Ms. DeSpain declined to share the name of her doctor out of fear that even expressing compassion for a patient’s safety could put the physician in legal jeopardy and provoke harassment.

That fear is warranted. Some doctors will be forced to choose between doing what is legal – even though the law is vague – and doing what is right for patients, says law professor Jamie Abrams, who was recently diagnosed with breast cancer.

To live in a world where there’s talk of criminalizing doctors for taking care of their patients, where there’s “this national movement to position some women to be shunned and exiled for seeking care that’s right for them, their health, and might save their life is staggering and beyond comprehension,” says Ms. Abrams, professor of law at the American University Washington College of Law.

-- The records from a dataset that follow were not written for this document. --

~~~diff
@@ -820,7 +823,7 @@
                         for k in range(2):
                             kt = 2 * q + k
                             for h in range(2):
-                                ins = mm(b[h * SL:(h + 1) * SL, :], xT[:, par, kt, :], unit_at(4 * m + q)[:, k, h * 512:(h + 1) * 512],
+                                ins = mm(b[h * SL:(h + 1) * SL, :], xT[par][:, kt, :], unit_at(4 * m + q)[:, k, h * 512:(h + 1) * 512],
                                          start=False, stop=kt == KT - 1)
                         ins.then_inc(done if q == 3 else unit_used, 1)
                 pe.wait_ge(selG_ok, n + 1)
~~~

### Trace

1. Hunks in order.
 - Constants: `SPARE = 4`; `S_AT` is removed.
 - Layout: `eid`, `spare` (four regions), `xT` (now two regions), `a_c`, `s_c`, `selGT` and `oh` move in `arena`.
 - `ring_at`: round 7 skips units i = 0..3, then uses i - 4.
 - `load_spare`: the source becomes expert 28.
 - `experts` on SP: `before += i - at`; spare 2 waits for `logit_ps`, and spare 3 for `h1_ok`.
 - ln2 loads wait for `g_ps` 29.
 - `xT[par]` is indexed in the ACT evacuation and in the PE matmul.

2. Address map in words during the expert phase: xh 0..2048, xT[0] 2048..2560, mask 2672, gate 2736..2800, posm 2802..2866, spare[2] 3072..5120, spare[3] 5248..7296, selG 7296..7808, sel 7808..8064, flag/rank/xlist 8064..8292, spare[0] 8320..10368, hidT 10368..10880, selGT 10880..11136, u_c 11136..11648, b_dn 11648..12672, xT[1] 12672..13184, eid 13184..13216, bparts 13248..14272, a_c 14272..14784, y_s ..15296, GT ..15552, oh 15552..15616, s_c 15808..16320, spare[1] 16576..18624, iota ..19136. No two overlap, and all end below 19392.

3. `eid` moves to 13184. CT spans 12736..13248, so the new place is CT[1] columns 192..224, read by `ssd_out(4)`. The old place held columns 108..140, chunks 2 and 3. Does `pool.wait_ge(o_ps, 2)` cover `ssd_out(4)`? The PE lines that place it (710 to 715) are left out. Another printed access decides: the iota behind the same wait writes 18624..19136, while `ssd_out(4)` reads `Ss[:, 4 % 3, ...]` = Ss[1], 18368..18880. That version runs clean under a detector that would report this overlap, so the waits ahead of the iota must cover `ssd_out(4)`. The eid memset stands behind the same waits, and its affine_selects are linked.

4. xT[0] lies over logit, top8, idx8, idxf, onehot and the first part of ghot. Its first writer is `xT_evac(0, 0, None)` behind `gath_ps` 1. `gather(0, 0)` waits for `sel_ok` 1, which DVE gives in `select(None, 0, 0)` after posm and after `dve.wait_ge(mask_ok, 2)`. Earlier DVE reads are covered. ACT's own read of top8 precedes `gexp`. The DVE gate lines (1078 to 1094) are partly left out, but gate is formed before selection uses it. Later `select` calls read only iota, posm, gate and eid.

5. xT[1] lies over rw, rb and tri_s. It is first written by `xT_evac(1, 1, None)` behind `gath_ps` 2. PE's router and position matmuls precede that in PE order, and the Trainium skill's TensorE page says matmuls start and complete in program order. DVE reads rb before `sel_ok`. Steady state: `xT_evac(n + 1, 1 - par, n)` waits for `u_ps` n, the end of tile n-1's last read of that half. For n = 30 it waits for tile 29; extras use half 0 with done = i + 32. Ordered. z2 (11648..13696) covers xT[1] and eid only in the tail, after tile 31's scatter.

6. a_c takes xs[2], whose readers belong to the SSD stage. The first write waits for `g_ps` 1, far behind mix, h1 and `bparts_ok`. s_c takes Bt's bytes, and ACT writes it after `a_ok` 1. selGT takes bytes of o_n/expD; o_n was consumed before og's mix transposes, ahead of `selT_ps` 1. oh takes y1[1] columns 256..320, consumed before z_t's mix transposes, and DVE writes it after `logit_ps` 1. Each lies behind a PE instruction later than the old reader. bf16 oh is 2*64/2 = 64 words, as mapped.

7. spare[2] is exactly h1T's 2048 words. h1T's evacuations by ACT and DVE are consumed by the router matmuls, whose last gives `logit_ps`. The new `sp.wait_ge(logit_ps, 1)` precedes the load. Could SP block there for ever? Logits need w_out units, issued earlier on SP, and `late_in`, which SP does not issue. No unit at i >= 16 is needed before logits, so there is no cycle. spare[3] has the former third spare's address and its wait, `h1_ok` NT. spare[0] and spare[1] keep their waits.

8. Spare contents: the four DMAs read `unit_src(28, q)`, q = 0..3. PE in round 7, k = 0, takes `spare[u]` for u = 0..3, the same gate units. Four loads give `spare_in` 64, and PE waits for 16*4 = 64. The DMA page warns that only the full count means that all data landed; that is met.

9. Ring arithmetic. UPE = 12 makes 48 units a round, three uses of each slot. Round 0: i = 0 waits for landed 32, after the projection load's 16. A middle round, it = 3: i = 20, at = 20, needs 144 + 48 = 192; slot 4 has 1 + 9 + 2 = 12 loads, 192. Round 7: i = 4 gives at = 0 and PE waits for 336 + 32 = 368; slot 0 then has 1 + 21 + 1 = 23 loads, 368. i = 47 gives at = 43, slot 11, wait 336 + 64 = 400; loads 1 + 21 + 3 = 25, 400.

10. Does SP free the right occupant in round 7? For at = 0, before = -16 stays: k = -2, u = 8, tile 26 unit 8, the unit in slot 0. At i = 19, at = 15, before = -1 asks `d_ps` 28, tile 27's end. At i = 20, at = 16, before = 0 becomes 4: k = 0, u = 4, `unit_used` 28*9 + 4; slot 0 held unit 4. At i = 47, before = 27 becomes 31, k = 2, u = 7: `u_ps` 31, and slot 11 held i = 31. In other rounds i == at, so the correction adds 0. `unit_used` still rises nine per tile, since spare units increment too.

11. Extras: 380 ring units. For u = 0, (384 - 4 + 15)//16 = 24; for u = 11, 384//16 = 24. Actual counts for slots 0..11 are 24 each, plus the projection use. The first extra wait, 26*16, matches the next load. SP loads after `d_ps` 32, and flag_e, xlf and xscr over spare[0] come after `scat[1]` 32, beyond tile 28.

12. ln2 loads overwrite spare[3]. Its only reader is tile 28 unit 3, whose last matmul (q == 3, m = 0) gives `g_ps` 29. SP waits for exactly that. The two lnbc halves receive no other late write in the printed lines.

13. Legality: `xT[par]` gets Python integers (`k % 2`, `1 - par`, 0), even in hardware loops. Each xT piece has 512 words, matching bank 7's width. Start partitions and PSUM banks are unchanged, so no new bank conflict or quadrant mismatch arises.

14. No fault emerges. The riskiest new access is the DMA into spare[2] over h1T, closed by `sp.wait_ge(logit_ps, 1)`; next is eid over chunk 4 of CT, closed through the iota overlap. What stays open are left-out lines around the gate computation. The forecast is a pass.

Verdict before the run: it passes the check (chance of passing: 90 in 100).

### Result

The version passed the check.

Ms. Abrams, who was diagnosed with hormone receptor–positive invasive breast cancer the same day she read the leaked Supreme Court draft on the decision to end of Roe v. Wade, said that “overnight, I became a person who would need an abortion if I became pregnant, because my treatment would compromise a healthy birth or delay necessary cancer care.” Ms. Abrams was also told she could no longer use hormonal contraception.

Dr. Harris’s advice to clinicians is to try to do what they feel is best for patients, including referring them to centers that have legal resources and protections regarding abortions.

Dr. Mims agrees and recommends that doctors reach out to those with more resources and legal backing for support. “I would advise doctors in [states with restrictive laws] to familiarize themselves with available resources and organizations taking action to deal with questionable cases,” Dr. Mims says.